La queja.
Esa agotadora forma de expresarse que emplean tantas personas y que acaba por erosionar el ánimo de quienes se relacionan con ellos. ¿Te suena?
Quien vive instalado en la queja le encuentra una observación a todo lo que le sucede y acontece; y también a todo lo que a los demás les sucede y hacen. Estas personas, las quejicosas, despliegan en acción y expresión inconsciente una de las más perniciosas actitudes que podríamos haber incorporado a nuestras vidas. Quien se queja vive en un vacío desalentador y, tristemente, con la boca cargada para disparar contra el contexto, las circunstancias o quien sea, con o sin razón, con comentarios cargados de un fondo de ingratitud y protesta envueltos en una sufriente actitud.
Las personas que viven instaladas en la queja, en realidad están protestando de su propio victimismo y de la honda frustración que ese victimismo les genera. Están reconociendo de manera implícita que las circunstancias, acontecimientos o vicisitudes habidas les sobrepasan, las cuales les dejan incapacitados para reaccionar con buena disposición y que, carentes de una mirada positiva sobre dichas situaciones, les impactan de lleno en sus incumplidas expectativas.
Las personas quejicosas, en realidad vienen a decir que se niegan a aportar una actitud positiva u optimista -que es dar lo óptimo de uno mismo- ante la oportunidad de darle la vuelta emocional a una situación y, por ello, se embarrancan culpabilizando a los otros del inconveniente o adversidad vivida mientras se preparan para un futuro conflicto que saben acabará por llegar tarde o temprano. Quien se queja necesita protagonismo y lo adquiere luciendo su victimismo.
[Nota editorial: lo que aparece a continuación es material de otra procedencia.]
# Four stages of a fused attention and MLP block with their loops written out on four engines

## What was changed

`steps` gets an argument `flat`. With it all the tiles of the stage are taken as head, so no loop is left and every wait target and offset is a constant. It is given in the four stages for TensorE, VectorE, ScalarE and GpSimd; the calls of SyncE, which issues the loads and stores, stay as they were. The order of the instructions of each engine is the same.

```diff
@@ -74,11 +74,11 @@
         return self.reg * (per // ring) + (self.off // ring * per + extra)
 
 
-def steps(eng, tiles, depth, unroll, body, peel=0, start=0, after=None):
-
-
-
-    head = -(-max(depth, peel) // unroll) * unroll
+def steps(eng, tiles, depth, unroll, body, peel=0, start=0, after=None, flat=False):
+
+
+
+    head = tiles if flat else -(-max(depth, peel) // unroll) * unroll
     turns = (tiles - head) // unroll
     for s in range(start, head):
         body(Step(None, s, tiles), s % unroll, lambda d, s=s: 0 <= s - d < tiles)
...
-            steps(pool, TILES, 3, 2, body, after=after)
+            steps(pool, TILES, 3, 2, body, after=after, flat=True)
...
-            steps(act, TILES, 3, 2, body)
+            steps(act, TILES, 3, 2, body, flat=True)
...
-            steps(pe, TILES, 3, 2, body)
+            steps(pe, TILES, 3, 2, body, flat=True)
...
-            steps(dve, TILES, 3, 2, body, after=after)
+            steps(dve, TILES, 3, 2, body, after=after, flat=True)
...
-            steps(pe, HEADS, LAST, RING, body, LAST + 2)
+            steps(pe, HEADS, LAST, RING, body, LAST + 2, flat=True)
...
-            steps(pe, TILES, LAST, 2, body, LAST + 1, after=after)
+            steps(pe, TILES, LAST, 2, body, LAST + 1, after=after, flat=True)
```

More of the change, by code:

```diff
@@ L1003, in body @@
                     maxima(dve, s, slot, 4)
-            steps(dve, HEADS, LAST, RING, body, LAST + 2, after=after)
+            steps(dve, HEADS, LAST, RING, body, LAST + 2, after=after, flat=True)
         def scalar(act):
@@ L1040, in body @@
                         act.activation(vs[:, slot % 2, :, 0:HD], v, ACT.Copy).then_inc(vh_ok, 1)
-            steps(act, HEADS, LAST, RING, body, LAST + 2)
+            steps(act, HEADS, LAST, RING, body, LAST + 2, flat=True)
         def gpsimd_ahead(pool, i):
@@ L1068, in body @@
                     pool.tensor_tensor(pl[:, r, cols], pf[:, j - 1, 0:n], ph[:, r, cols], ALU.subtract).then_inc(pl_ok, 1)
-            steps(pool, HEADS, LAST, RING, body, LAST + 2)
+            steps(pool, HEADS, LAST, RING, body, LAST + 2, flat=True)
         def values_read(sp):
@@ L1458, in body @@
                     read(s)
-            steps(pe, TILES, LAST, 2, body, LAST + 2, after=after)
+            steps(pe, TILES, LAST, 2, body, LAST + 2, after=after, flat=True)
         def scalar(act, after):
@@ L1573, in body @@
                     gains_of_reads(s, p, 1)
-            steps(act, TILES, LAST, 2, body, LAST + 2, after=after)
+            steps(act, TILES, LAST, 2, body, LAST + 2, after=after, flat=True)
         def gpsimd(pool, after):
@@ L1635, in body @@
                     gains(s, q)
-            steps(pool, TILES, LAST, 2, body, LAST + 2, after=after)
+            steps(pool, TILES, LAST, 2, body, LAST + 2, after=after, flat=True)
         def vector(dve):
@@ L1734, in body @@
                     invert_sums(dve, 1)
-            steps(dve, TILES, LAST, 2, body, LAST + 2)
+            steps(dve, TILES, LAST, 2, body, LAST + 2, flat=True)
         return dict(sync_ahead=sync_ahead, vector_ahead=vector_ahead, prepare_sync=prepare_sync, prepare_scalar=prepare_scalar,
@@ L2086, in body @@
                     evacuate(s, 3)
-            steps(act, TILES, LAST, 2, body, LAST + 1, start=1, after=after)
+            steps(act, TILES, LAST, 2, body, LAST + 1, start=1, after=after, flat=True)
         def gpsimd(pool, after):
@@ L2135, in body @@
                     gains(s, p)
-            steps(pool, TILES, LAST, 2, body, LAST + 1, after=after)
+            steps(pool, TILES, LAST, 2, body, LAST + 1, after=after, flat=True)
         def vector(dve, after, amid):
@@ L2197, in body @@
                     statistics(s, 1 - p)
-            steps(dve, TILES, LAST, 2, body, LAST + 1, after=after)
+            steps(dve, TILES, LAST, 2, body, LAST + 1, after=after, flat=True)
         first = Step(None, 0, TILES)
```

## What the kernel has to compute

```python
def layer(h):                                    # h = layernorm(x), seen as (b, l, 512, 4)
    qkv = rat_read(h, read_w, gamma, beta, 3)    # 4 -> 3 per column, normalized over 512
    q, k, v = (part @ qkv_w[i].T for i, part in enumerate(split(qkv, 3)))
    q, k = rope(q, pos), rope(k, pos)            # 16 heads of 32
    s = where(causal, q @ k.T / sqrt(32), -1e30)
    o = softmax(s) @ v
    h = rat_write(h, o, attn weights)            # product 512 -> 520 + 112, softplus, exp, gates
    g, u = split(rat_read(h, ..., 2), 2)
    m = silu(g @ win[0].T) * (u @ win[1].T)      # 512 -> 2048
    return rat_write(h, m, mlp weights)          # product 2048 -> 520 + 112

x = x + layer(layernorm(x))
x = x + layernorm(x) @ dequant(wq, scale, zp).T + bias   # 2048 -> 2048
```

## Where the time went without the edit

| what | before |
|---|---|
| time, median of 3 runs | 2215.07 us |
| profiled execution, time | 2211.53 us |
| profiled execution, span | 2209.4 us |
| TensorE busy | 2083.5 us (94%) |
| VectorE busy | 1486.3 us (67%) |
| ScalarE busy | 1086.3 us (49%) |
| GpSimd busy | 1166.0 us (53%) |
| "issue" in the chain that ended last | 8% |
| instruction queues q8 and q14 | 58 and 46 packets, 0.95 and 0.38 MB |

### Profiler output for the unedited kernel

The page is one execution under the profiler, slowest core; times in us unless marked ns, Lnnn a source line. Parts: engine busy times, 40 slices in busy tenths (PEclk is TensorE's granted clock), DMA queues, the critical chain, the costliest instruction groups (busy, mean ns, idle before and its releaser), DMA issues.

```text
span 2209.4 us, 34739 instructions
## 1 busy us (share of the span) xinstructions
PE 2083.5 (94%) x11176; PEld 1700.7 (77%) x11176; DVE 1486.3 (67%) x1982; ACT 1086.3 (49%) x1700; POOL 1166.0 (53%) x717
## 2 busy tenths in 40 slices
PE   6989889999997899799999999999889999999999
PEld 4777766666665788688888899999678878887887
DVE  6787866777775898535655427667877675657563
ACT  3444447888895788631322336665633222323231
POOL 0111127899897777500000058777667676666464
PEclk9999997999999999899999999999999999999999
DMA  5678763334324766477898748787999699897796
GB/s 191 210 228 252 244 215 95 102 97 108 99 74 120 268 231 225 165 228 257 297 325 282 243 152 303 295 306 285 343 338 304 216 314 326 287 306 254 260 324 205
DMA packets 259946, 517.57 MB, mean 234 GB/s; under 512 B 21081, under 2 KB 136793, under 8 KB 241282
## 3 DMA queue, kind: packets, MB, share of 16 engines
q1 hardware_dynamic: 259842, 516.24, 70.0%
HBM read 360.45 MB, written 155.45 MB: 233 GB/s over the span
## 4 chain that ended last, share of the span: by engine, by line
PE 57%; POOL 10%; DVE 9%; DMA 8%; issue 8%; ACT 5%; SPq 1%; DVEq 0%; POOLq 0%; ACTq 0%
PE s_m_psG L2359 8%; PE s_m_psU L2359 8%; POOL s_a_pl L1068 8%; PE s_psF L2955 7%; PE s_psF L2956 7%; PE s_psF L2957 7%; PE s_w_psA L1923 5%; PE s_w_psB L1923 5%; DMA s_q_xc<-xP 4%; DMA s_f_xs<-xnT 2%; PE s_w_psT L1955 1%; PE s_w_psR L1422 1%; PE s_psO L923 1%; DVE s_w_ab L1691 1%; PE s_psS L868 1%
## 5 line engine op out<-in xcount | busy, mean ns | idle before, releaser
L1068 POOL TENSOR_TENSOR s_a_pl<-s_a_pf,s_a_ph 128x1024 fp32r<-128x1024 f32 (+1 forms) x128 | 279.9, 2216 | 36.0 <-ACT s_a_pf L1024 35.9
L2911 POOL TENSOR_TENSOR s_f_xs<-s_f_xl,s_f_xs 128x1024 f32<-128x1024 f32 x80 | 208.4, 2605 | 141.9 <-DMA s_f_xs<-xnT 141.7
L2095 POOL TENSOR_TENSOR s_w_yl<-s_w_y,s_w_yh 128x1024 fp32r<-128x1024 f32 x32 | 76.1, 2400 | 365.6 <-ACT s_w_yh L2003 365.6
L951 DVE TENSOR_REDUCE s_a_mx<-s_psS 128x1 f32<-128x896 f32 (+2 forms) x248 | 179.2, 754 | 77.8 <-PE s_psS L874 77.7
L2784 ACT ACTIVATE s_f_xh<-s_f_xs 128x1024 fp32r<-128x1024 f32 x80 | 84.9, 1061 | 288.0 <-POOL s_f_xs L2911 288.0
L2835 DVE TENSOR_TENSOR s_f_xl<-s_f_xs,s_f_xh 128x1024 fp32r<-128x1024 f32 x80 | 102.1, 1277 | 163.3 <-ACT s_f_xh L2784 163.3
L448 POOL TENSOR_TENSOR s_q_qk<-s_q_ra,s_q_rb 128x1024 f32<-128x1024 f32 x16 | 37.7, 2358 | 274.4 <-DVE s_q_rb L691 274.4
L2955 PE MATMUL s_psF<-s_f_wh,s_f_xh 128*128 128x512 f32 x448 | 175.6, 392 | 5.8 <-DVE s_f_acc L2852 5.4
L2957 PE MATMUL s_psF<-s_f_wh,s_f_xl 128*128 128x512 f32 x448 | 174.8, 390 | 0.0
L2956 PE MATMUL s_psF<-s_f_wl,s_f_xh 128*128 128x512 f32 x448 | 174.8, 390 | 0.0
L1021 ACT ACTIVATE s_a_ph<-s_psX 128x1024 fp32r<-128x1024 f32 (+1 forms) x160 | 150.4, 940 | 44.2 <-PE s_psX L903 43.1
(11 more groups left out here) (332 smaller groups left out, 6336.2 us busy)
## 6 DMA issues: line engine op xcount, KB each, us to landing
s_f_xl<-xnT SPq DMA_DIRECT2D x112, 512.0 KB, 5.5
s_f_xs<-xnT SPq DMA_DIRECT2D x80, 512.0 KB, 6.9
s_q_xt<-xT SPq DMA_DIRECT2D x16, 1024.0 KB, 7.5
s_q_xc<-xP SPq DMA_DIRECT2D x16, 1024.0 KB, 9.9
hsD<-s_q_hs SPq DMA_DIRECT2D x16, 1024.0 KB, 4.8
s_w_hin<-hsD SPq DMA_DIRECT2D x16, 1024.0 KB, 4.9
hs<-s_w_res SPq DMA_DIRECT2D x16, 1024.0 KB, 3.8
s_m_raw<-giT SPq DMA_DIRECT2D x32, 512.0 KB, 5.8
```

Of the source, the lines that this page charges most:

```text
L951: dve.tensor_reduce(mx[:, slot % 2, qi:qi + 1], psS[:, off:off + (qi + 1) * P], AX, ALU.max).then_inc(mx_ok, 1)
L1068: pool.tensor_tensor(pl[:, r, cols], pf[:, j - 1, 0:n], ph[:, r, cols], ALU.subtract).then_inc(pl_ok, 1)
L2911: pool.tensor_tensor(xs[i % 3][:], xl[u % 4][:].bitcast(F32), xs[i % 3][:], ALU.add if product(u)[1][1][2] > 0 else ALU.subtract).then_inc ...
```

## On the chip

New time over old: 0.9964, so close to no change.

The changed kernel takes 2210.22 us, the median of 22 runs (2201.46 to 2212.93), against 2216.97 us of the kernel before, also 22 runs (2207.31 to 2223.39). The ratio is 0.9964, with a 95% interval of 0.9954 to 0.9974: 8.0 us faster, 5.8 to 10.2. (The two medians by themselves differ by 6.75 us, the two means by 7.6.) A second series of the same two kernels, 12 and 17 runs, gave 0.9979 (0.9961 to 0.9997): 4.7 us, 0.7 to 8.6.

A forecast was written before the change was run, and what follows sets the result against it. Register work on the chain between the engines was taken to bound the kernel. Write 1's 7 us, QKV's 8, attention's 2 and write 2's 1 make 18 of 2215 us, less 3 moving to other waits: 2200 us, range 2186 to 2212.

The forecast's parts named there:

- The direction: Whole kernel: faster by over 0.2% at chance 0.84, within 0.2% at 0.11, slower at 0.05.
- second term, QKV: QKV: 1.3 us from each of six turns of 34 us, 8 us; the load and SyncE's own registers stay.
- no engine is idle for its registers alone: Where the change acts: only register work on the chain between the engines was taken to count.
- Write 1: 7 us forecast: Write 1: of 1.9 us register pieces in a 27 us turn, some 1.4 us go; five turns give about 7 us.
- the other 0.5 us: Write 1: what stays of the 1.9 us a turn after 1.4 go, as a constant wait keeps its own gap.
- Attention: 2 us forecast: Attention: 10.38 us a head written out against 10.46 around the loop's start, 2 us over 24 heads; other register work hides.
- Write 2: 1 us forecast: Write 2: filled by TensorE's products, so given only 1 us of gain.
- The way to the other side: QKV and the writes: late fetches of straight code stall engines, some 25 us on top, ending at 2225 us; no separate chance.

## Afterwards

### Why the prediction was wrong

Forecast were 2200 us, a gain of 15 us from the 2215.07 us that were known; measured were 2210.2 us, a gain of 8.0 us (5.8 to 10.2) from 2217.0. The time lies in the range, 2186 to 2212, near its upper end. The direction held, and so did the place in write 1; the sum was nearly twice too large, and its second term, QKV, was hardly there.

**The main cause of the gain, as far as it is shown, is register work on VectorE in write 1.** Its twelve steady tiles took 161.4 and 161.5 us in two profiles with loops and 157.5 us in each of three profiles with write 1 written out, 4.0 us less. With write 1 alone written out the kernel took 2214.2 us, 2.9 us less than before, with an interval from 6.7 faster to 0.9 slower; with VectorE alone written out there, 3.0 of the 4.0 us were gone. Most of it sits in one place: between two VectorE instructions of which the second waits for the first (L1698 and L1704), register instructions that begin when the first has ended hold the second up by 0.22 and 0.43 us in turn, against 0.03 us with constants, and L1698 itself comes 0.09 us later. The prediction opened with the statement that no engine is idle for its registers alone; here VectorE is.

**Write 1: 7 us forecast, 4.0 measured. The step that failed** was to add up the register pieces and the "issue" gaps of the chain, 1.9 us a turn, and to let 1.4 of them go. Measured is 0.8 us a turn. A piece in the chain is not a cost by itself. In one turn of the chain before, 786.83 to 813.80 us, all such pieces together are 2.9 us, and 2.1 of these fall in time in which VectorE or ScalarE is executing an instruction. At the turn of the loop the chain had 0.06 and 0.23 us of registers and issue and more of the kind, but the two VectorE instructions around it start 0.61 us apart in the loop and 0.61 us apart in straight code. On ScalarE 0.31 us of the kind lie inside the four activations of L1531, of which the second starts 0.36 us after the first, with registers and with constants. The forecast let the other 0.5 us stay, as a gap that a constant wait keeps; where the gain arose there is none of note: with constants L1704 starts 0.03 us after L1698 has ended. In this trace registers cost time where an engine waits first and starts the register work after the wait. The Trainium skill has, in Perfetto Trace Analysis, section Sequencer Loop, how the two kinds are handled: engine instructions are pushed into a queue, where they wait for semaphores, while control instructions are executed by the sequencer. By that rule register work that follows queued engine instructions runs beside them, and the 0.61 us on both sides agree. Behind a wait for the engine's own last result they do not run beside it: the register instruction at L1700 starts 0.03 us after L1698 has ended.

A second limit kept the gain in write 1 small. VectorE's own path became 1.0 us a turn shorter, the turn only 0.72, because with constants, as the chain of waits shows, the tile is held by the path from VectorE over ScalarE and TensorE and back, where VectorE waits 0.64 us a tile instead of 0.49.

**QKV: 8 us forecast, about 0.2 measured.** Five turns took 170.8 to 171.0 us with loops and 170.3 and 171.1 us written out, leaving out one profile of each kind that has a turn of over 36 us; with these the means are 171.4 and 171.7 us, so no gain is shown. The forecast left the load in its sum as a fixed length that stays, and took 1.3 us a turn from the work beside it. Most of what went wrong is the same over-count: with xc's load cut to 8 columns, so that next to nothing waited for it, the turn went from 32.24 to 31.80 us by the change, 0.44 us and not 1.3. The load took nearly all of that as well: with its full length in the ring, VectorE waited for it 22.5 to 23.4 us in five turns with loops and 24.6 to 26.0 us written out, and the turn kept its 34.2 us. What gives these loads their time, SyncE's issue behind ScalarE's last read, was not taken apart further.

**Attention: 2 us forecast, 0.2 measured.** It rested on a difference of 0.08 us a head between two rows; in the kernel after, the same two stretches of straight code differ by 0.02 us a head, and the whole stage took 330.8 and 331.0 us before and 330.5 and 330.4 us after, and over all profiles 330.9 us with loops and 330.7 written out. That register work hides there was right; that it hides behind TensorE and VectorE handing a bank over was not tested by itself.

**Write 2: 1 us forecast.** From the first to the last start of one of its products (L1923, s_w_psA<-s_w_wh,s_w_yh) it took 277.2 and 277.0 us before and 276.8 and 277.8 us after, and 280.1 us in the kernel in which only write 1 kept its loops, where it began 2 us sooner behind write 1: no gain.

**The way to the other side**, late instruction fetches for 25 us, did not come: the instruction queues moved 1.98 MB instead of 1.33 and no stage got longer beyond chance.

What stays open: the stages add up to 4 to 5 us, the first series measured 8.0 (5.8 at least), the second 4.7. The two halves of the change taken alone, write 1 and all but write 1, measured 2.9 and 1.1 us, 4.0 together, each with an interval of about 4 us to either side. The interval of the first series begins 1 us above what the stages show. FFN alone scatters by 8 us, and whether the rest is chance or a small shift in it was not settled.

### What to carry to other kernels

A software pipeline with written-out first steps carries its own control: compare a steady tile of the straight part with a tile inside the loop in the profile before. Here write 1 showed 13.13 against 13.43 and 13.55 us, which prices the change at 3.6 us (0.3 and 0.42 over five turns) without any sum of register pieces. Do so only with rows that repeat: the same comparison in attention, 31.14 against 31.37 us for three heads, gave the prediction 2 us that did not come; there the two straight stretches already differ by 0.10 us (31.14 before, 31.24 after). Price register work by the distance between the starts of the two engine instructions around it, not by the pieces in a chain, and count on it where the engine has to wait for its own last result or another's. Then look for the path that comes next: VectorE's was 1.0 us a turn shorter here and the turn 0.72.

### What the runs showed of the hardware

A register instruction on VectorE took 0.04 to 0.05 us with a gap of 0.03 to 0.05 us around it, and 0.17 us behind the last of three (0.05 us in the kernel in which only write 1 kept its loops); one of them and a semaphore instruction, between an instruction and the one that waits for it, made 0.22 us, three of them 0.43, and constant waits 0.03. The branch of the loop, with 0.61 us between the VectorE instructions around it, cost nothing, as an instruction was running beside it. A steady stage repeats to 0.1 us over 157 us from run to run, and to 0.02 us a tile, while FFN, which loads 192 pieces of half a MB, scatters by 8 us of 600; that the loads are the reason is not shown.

La queja constante delata en escasez de madurez emocional a quienes la practican; denota muy limitada humildad y ponen en evidencia su rigidez mental y actitudinal por la manera en que reaccionan ante imprevistos o lo que consideran debería ser o suceder según lo esperaban o tenían construido en su mente. Quienes se quejan, de alguna manera quieren que las situaciones se resuelvan o se desarrollen según su manera de entenderlas y no de otro modo, pues a su manera es la manera en que creen que obtendrán una sensación de seguridad que anhelan de continuo.
Quienes se quejan ponen de manifiesto a voces su inseguridad, así como la baja autoestima que padecen por tener un flaco autoconcepto. Esto les lleva a la inconsciente búsqueda de satisfacción de unas expectativas que escasas veces llegan a declarar. Estas personas están pidiendo de manera indirecta que el entorno o contexto les haga caso y se adapte ellos en vez de que sean ellos quienes, desarrollando flexibilidad, se adapten a los acontecimientos.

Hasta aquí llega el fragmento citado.